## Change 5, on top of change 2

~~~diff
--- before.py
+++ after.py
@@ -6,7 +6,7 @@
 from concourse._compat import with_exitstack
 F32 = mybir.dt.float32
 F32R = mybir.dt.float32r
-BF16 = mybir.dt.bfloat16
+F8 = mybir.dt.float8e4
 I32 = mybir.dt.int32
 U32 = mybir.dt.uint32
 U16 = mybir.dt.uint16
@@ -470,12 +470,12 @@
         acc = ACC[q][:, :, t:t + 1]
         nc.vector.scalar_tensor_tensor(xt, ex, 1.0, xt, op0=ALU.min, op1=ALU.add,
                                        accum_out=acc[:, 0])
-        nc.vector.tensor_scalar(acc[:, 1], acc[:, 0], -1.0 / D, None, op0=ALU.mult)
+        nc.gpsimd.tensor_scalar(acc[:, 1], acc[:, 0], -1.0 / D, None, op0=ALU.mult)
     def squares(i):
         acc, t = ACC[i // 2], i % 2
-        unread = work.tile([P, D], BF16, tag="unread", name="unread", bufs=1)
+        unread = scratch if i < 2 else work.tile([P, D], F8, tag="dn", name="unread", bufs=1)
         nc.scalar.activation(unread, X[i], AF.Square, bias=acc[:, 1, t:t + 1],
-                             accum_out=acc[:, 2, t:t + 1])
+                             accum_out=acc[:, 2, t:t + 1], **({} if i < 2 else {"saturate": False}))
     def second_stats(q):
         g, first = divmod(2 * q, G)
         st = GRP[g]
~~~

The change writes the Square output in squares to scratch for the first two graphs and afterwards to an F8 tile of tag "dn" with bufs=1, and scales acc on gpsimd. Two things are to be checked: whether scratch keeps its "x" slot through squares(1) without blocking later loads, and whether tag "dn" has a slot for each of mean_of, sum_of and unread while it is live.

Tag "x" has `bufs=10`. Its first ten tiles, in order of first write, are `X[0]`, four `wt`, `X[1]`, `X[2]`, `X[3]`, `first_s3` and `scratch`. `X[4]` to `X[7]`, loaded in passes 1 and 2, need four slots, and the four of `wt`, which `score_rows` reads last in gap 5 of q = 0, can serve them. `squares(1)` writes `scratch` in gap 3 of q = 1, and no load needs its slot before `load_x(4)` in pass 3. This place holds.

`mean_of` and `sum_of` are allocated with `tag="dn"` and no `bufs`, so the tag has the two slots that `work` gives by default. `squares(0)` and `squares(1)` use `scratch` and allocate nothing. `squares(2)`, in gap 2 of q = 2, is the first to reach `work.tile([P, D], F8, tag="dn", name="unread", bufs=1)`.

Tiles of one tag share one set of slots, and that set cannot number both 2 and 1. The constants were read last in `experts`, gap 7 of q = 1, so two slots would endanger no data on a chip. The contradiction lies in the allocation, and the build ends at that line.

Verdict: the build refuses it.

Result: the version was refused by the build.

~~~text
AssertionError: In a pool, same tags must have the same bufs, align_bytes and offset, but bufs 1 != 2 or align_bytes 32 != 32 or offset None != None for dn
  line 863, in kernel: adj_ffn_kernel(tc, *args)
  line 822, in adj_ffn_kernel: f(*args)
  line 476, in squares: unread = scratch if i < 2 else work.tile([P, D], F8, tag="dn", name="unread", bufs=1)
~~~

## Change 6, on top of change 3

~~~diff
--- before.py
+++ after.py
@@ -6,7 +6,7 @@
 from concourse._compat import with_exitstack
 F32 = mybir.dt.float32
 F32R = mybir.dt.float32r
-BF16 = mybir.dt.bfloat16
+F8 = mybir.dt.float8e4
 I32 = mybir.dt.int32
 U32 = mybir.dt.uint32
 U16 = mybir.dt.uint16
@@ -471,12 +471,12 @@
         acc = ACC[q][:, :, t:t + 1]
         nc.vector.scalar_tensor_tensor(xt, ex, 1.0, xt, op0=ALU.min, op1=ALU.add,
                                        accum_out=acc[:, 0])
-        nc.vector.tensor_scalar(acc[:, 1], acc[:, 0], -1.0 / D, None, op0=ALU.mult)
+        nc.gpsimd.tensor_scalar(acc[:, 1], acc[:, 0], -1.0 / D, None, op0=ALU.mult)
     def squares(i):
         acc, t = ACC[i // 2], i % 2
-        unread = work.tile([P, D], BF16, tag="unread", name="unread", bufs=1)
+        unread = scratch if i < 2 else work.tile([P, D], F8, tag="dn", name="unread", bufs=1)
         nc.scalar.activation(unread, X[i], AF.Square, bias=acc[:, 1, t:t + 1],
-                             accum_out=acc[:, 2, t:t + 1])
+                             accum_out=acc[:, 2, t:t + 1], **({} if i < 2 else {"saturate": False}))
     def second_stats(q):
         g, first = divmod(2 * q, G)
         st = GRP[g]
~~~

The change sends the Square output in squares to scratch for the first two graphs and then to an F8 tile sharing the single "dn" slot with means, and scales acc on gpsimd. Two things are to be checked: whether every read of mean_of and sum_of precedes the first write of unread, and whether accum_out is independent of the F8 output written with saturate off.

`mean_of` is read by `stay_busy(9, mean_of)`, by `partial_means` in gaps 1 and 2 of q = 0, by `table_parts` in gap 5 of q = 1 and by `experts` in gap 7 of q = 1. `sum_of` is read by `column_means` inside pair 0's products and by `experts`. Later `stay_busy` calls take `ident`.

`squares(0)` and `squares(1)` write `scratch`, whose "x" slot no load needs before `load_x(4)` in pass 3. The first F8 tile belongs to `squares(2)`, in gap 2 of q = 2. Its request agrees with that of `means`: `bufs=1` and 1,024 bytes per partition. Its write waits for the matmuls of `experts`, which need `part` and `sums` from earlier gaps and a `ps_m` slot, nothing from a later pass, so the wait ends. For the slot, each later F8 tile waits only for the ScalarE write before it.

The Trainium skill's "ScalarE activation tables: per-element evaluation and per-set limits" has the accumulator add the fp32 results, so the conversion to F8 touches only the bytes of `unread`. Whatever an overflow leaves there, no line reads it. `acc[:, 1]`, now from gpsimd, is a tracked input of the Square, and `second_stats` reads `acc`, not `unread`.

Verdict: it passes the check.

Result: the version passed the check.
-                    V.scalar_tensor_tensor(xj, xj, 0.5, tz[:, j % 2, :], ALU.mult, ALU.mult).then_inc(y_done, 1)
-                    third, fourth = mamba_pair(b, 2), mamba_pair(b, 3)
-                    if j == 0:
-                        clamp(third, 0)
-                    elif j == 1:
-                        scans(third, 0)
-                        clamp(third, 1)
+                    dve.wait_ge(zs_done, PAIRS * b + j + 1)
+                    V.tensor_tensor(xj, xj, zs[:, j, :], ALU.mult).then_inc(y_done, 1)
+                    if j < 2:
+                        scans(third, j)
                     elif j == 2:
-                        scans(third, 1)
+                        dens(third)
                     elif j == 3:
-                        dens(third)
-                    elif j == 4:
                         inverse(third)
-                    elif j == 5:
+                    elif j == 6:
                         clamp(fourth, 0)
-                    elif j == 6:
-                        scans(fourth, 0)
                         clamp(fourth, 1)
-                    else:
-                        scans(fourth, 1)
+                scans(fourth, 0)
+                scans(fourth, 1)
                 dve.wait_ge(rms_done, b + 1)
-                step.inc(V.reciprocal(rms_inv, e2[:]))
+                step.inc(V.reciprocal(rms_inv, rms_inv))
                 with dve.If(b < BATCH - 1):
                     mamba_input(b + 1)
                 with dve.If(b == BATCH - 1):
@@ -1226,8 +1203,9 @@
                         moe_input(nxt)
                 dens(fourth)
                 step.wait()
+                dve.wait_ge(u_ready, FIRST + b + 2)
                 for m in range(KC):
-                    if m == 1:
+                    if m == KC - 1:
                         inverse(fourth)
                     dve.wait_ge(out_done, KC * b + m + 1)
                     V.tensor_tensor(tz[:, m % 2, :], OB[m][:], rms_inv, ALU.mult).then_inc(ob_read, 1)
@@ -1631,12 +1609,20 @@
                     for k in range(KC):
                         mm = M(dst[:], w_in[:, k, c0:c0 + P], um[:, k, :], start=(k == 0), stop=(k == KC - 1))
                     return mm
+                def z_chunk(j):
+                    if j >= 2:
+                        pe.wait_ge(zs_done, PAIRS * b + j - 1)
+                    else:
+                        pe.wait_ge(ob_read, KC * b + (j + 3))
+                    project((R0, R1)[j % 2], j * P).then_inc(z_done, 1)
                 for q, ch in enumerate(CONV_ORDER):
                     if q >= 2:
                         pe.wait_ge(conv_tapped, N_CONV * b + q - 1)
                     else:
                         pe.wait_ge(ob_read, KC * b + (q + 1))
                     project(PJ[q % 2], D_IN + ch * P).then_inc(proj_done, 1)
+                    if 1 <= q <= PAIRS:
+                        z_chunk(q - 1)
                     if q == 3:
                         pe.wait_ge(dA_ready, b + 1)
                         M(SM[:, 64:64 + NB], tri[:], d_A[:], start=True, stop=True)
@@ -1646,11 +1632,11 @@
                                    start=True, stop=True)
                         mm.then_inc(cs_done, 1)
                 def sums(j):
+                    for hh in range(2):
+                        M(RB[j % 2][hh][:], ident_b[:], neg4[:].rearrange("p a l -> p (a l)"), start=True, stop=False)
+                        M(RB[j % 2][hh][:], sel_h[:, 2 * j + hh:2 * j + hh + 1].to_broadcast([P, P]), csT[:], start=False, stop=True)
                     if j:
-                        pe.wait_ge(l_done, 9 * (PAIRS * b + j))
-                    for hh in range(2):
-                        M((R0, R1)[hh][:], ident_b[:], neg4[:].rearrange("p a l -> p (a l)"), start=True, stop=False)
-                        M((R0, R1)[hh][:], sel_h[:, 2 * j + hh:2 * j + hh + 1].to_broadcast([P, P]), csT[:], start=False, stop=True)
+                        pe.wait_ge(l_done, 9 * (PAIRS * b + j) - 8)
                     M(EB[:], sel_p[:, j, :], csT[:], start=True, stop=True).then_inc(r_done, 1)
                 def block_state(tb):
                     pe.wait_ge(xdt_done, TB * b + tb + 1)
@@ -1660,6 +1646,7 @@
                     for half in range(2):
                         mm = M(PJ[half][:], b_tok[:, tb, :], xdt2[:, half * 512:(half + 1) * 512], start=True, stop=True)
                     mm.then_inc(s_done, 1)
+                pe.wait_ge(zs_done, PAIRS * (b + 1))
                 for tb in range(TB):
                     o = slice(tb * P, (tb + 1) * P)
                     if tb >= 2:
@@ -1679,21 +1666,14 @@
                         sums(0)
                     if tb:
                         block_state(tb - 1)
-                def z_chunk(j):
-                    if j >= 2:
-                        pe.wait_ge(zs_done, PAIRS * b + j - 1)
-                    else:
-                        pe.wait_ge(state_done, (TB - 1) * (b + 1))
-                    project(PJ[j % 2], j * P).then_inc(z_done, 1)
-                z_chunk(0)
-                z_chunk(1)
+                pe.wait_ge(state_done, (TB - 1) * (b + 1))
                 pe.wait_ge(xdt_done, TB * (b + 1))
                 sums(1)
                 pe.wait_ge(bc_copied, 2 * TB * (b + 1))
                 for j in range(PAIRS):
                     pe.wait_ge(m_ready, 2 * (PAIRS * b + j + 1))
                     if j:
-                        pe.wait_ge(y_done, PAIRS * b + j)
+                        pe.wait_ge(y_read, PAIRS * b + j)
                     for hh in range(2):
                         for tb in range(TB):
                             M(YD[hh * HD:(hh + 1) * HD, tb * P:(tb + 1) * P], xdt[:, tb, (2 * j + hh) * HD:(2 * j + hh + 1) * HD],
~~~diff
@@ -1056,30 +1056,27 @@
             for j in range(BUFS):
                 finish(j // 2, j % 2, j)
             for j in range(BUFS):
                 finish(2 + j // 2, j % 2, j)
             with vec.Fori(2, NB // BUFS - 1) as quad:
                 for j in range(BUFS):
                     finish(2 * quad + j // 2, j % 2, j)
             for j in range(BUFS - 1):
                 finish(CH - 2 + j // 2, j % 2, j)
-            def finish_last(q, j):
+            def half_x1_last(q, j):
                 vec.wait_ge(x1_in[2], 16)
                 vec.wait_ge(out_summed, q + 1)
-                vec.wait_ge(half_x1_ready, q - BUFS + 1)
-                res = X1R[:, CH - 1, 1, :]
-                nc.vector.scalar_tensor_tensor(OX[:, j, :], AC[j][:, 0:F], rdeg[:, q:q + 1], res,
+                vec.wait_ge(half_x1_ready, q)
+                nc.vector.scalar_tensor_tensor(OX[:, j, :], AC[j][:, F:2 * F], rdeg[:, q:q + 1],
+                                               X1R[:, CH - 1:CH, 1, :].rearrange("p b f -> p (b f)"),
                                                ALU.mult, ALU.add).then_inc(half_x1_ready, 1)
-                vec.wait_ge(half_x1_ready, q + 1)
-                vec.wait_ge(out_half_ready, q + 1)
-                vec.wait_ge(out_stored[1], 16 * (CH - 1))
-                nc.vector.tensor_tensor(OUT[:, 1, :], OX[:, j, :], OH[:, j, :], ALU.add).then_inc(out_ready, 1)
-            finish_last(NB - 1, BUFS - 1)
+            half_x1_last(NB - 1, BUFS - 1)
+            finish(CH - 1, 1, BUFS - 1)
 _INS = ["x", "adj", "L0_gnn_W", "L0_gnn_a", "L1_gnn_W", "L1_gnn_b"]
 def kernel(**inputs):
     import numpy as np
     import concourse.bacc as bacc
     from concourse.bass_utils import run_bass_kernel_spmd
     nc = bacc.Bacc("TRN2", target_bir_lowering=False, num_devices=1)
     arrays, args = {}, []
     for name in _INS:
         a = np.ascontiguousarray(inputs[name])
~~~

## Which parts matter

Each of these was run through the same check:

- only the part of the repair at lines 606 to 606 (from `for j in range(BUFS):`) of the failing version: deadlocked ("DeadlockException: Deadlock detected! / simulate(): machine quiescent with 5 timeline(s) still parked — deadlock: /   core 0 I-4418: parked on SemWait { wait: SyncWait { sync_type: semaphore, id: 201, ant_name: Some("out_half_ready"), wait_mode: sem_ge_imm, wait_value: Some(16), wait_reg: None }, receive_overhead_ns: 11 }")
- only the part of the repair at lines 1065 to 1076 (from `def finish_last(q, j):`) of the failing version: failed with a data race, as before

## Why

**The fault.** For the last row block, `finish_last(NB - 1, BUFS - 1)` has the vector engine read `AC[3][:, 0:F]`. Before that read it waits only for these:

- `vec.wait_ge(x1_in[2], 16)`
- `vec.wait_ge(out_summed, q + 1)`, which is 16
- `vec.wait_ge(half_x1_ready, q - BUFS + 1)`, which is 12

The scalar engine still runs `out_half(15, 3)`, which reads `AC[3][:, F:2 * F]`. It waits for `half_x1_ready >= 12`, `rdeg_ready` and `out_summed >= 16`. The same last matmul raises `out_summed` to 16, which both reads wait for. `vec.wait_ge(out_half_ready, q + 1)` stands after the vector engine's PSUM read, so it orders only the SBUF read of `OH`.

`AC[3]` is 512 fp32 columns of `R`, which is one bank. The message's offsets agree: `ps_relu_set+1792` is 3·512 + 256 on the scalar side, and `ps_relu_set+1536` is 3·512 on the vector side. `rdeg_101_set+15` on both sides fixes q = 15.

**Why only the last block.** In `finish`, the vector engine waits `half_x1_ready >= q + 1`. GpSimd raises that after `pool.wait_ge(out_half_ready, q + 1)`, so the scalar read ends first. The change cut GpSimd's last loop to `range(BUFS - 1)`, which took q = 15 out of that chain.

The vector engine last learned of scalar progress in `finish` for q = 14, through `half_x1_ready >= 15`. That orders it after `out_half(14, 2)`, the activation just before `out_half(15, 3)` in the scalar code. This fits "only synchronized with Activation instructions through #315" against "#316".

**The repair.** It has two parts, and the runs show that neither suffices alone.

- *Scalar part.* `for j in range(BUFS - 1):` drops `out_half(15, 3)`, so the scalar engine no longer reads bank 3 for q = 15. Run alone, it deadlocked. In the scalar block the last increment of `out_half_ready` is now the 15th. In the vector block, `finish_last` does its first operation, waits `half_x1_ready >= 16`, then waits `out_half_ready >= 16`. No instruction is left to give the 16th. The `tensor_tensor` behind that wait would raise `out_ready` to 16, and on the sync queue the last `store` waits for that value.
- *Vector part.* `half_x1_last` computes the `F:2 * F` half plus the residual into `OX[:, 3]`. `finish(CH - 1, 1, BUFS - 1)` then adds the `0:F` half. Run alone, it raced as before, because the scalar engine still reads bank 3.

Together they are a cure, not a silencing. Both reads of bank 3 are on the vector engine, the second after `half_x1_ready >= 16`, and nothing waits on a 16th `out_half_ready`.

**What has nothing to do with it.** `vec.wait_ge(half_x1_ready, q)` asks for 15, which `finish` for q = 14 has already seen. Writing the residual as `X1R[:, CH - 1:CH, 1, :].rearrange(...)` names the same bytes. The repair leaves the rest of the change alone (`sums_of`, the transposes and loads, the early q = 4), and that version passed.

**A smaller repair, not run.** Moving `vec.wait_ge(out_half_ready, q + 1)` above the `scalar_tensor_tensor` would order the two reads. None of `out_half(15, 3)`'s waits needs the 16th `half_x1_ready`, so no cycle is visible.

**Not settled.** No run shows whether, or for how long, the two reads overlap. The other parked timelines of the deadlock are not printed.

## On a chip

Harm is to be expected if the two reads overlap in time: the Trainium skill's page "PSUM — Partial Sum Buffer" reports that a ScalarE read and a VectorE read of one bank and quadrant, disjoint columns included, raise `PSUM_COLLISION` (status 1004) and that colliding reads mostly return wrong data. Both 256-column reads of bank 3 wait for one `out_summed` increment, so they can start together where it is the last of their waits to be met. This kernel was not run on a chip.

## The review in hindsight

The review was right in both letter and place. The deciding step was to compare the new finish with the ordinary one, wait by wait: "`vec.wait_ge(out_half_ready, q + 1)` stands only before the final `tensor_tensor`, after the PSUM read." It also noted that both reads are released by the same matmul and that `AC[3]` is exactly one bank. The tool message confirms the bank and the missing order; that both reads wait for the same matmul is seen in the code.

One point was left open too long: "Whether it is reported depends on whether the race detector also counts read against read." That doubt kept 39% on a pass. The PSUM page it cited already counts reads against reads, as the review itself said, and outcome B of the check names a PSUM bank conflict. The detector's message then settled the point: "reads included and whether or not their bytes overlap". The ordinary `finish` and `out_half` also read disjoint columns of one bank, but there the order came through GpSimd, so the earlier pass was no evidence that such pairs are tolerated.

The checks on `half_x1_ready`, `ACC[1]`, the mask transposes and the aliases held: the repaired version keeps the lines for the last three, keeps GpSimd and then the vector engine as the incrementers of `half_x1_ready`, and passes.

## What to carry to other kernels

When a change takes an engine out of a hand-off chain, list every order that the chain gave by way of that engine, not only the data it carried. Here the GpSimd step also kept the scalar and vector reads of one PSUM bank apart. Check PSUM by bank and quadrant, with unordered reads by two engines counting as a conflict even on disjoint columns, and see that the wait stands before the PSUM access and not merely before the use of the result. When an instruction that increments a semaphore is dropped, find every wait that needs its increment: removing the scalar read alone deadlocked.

^^^^^^^^

**WHAT YOU NEED TO DO**
Within the material above, the line with "-1646,11 +1632,11 @@" opens the range and the line with "(PAIRS * b + j) - 8)" closes it; reproduce that range word for word.

**SOLUTION TO THIS PROBLEM**
@@ -1646,11 +1632,11 @@
                                    start=True, stop=True)
                         mm.then_inc(cs_done, 1)
                 def sums(j):
+                    for hh in range(2):
+                        M(RB[j % 2][hh][:], ident_b[:], neg4[:].rearrange("p a l -> p (a l)"), start=True, stop=False)
+                        M(RB[j % 2][hh][:], sel_h[:, 2 * j + hh:2 * j + hh + 1].to_broadcast([P, P]), csT[:], start=False, stop=True)
                     if j:
-                        pe.wait_ge(l_done, 9 * (PAIRS * b + j))
-                    for hh in range(2):
-                        M((R0, R1)[hh][:], ident_b[:], neg4[:].rearrange("p a l -> p (a l)"), start=True, stop=False)
-                        M((R0, R1)[hh][:], sel_h[:, 2 * j + hh:2 * j + hh + 1].to_broadcast([P, P]), csT[:], start=False, stop=True)
+                        pe.wait_ge(l_done, 9 * (PAIRS * b + j) - 8)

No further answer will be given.